The need for new products and a new culture of caring for the environment, saving and optimizing energy, the rationalized use of fuel, etc, makes necessary to Chemical Engineering look for feasible and economic alternatives to solve these new challenges. Process simulation is a process of physical or chemical transformation by a mathematical model involving the mass and energy balances coupled to phase equilibrium, transport equations and chemical kinetics. This is an efficient and effective tool for analysis, synthesis and optimization of the process.

The development of process simulators worldwide has unfolded rapidly. Mainly due to three aspects: a) Computers with faster processors, graphical interfaces that facilitate the handling of graphics, storage of large amounts of data. b) Structured programming languages that facilitate more efficiently  the solution of systems of equations and the same simulation. c) Determination of properties of mixtures and components with less deviation of the data obtained experimentally.

From real data (used to obtain a mathematical model and/or validate the results of the model or simulation) can gain information that allows analysis, synthesis and optimization. Furthermore, there is not required a lot of experiments that increase the cost and destabilize the operation of any process plant, because if the pattern used is appropriate (after validation), the reproducibility of results is excellent.

Therefore, the Department of Chemical and Environmental Engineering of the National University of Colombia has been working since 1992 with the simulator HYSIM (later renamed HYSYS), since 2001 with ASPEN ENGINEERING SUITE and created the Process Simulation course in 2003. This course aims to integrate, reinforce and consolidate the knowledge of the discipline courses, present the advantages for parameter estimation, fit and model validation, design, simulation, analysis and optimization of process simulators aspenONE ® V .7.3, SuperPro Designer ® and BR & E ProMax ®, and the interaction of these with Excel and Matlab.

This article aims to present a study conducted by a group of students that make up the subjects (Process Engineering, Plant and Equipment Design) and Modeling and Simulation of Chemical Processes, which select a compound of interest, evaluating different synthesis routes thereof and select one. Simulate the selected route in ASPEN PLUS and ASPEN HYSYS and propose an utility equation to selection and subsequent equipment sizing and optimization. The case study is ethyl lactate production from lactic acid and ethanol.

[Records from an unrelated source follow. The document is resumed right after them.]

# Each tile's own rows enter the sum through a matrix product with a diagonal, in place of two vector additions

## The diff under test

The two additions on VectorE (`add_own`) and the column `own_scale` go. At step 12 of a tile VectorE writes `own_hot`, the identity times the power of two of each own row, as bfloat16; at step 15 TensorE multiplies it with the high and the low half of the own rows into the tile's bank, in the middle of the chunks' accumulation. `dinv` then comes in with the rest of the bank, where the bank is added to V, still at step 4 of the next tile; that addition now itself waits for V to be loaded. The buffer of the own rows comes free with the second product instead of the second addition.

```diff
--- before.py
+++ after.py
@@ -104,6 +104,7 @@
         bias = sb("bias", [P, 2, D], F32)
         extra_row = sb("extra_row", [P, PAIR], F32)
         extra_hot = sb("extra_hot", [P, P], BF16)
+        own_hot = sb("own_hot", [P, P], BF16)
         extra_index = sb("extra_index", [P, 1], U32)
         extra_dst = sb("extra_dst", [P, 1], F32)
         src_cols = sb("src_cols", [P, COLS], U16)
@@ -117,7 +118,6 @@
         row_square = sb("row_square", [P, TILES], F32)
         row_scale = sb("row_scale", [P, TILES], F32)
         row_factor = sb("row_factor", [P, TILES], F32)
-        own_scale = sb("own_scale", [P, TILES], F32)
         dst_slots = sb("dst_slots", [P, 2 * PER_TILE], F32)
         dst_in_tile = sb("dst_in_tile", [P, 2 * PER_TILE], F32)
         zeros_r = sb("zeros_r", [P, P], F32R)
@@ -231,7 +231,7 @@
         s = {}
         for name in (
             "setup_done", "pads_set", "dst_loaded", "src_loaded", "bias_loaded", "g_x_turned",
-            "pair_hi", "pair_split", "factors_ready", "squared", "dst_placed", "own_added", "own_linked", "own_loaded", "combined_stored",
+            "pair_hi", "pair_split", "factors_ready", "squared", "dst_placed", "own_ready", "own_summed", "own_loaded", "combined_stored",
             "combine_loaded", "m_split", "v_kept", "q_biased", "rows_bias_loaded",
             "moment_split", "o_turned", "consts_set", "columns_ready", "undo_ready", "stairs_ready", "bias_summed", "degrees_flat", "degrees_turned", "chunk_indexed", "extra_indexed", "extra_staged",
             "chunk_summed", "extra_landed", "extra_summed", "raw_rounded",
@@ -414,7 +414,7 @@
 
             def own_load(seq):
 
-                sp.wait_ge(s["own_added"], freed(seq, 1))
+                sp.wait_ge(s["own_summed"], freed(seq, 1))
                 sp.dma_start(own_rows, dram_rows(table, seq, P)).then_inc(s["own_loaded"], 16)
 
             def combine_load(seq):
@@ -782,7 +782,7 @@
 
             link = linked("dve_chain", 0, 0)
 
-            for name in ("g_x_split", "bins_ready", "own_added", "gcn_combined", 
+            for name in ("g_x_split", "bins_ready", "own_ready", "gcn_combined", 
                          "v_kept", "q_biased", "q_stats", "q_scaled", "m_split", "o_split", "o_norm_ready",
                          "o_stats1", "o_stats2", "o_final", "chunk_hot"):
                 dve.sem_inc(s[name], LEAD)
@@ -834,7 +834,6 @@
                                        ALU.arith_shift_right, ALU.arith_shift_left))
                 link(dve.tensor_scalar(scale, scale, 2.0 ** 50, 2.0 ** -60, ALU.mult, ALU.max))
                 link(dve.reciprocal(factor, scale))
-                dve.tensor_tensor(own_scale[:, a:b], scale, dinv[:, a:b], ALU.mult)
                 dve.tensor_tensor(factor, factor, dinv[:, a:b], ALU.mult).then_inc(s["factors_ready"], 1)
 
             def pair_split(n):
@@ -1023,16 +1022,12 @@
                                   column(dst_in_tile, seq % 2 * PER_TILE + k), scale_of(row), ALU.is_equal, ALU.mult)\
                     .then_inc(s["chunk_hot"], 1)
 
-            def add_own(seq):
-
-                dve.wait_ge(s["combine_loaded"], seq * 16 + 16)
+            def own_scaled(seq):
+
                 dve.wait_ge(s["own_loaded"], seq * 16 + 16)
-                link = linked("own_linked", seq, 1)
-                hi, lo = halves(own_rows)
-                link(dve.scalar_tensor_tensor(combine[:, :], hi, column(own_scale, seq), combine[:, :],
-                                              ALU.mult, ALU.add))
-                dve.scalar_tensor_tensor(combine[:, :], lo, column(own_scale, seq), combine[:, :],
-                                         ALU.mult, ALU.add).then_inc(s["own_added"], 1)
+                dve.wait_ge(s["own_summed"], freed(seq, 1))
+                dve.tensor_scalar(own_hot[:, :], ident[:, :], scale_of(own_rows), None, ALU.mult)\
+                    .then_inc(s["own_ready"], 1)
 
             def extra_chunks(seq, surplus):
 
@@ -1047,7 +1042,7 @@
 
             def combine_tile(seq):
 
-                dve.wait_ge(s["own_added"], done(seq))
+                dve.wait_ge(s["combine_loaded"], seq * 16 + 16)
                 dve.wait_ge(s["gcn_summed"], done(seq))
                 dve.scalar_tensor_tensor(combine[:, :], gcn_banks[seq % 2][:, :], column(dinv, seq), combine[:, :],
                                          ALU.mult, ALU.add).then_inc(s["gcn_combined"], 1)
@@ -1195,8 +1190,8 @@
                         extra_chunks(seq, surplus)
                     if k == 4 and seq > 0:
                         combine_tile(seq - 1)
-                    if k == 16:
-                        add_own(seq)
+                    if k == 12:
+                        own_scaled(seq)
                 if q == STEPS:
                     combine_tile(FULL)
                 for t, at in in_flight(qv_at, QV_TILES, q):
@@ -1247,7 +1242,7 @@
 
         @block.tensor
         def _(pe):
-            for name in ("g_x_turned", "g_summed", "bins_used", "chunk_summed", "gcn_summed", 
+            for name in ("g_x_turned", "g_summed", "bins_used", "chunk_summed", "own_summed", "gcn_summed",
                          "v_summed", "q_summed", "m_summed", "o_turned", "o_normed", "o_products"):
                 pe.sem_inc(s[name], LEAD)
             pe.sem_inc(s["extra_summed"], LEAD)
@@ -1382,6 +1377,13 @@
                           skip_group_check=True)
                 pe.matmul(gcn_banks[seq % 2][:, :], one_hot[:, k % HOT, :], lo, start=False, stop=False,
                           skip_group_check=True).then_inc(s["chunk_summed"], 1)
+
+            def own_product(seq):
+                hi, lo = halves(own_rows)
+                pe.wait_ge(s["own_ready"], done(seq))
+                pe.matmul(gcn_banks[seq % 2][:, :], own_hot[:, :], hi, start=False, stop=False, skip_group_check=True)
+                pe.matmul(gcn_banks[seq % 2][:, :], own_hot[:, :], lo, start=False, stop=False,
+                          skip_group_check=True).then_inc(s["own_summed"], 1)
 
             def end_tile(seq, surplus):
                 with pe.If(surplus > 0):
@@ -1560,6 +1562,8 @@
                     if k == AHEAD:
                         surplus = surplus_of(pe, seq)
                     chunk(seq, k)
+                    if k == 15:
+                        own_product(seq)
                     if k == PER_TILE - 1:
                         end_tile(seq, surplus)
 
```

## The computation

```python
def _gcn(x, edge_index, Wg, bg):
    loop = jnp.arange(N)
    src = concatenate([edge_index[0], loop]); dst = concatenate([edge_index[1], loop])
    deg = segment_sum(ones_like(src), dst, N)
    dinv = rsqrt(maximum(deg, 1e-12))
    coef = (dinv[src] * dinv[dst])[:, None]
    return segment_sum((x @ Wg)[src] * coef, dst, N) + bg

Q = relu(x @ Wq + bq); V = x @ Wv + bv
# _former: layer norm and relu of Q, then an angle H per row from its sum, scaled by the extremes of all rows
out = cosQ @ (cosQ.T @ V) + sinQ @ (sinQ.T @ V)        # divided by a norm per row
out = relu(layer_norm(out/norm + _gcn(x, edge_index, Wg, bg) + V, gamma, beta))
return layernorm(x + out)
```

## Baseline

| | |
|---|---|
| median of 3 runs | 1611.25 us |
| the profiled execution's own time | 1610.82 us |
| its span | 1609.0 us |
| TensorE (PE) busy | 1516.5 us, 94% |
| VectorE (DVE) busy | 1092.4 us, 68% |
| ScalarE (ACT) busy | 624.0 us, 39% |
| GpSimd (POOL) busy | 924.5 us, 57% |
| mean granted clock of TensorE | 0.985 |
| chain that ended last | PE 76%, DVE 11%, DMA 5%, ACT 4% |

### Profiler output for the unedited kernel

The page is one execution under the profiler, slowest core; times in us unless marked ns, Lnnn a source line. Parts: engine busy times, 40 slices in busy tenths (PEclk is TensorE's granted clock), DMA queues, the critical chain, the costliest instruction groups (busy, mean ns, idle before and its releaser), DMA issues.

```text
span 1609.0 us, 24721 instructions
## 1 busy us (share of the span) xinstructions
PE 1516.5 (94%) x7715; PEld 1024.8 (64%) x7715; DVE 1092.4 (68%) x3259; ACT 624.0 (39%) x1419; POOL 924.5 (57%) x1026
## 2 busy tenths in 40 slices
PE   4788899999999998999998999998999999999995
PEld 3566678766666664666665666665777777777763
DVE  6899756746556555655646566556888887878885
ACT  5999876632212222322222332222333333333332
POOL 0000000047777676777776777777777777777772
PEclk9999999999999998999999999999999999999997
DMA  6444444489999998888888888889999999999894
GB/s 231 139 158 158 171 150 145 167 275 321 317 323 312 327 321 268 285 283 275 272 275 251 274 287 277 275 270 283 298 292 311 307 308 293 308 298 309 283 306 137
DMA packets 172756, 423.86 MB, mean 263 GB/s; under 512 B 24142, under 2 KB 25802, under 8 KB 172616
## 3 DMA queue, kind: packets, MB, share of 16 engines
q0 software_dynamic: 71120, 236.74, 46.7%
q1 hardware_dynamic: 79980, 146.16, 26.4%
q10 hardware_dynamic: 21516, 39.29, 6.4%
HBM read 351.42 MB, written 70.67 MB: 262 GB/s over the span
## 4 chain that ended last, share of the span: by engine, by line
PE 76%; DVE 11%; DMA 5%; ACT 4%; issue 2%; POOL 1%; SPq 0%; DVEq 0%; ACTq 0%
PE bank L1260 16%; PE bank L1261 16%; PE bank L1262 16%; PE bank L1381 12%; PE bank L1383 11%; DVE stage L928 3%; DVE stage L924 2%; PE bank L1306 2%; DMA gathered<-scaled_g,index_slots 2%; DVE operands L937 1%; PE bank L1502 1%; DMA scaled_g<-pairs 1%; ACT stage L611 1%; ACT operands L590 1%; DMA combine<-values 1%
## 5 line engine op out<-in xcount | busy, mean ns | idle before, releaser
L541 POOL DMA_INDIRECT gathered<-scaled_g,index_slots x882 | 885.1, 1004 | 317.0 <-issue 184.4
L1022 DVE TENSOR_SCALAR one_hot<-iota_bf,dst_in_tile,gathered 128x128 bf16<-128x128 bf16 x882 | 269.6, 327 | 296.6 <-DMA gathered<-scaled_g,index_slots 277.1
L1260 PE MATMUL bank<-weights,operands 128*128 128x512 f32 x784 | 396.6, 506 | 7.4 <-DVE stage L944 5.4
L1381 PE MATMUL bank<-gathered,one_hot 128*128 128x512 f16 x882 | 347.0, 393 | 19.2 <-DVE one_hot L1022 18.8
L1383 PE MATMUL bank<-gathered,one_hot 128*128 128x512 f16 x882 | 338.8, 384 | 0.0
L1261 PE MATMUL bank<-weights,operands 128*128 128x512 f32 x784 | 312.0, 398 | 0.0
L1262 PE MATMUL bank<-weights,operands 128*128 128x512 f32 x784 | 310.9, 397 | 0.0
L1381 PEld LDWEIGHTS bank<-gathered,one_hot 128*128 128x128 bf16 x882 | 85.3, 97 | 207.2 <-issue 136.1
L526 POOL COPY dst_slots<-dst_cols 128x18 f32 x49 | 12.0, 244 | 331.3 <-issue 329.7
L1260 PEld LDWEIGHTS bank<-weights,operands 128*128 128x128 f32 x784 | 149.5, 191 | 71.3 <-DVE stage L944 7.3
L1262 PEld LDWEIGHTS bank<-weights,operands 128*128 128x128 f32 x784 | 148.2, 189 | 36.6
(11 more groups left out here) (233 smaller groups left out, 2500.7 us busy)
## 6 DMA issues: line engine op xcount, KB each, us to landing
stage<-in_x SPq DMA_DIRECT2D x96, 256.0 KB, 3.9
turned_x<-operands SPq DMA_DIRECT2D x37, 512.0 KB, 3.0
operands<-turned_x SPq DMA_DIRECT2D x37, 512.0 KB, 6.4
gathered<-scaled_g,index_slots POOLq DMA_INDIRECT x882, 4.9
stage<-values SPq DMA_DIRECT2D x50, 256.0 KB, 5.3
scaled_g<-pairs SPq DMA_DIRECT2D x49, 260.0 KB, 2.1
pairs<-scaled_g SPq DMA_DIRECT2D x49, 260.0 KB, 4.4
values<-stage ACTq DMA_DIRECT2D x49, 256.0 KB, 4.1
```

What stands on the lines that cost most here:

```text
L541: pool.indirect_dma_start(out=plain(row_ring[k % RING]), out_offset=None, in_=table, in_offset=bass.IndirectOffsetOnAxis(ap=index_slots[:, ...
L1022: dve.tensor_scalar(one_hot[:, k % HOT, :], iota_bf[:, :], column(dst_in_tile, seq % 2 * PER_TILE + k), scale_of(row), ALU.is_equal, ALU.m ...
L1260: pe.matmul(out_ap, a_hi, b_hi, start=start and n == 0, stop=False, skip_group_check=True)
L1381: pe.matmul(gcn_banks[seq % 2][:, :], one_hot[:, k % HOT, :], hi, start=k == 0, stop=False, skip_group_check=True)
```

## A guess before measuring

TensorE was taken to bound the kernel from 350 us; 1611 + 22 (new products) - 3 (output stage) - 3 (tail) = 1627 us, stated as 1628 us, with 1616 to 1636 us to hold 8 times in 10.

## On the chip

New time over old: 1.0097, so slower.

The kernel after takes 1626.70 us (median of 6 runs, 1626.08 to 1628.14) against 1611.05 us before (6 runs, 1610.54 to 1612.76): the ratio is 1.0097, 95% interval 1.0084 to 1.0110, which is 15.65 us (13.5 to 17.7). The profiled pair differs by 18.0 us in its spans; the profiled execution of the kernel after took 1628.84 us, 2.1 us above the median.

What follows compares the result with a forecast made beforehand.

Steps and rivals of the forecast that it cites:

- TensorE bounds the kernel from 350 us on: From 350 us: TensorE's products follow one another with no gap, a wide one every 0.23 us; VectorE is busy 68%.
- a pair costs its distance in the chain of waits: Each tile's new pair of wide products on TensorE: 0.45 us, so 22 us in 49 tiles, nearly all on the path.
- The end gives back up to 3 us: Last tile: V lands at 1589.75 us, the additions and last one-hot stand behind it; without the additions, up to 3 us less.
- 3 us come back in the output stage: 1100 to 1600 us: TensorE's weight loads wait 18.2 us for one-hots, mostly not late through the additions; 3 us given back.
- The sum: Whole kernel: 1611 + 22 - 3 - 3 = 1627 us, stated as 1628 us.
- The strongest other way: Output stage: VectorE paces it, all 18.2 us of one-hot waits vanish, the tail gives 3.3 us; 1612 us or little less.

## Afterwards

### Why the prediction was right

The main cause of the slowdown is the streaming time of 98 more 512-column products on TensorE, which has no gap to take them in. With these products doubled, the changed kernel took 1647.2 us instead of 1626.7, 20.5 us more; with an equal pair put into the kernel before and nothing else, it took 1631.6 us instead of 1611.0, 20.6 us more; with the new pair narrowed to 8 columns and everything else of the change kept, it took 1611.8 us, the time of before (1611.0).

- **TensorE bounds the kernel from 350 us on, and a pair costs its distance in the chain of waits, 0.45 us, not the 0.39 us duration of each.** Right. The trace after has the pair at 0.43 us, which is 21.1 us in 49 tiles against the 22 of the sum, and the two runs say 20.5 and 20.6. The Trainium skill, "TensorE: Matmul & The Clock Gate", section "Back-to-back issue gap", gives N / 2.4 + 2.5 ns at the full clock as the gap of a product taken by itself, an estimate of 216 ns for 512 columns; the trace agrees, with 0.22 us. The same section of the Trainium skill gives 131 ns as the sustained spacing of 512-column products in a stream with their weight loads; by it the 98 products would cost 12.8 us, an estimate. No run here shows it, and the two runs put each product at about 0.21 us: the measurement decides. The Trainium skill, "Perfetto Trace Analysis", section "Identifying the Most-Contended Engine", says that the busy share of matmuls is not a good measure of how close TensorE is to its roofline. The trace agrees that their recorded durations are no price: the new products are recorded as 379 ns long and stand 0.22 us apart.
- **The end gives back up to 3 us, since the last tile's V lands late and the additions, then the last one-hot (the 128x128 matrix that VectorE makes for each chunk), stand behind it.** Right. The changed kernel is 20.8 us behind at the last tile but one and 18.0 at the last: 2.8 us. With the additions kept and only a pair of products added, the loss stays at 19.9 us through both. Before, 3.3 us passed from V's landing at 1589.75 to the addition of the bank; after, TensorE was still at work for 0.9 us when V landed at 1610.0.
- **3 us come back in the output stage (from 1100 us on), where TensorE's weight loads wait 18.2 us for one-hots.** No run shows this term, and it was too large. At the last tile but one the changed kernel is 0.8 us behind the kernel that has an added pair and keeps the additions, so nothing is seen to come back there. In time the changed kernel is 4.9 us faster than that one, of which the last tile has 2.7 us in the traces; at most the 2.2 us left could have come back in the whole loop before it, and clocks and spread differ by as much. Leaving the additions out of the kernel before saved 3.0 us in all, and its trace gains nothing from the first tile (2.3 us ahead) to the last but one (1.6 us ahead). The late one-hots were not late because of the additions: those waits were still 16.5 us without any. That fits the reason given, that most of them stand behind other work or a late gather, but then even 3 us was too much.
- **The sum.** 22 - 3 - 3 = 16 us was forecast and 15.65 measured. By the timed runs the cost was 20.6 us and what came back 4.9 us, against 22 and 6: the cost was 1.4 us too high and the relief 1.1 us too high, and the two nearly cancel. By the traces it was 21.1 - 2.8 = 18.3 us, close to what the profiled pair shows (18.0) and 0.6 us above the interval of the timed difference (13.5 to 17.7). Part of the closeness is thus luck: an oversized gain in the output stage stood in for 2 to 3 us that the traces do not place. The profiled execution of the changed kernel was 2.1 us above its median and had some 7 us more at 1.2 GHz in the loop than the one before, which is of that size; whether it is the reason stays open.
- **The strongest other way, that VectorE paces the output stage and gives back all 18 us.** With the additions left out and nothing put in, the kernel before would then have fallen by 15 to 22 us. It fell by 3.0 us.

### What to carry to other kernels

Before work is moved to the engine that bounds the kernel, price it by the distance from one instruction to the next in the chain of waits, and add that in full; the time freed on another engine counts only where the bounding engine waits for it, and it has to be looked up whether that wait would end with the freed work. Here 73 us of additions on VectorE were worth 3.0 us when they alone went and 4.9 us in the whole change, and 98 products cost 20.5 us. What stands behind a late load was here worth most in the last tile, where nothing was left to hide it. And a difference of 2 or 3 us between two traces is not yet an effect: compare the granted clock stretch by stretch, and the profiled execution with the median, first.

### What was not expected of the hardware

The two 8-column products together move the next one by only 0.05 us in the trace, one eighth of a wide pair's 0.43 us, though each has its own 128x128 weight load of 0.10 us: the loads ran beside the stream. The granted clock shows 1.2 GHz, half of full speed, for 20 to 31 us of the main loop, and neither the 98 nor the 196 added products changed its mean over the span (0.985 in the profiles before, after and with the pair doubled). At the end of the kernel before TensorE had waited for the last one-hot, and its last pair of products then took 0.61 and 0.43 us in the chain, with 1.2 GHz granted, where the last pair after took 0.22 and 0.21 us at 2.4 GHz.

Ethyl lactate, also known as green solvent is an organic ester, biodegradable, used as a food additive, flavoring and cellulose, cellulose acetate, cellulose ethers, and various resins solvent. It is a particularly attractive solvent in the coating industry because of its high solvency, high boiling point, low vapor pressure and low surface tension. Likewise, ethyl lactate is a desirable coating for wood, polystyrene and metals, and also acts as an effective separator and paint remover. Also, ethyl lactate holds promise as an effective and nontoxic replacement for petroleum-based solvents.

One of the production routes of ethyl lactate (L1E) is the esterification from aqueous lactic acid solution (88 wt %) in the presence of Amberlyst 15 cation-exchange resin as a catalyst. This heterogeneous catalyst has the advantage of be friendly with the environment, is not corrosive, easy to separate, and easy handling and storage in comparison with other homogenous catalysts like sulfuric acid.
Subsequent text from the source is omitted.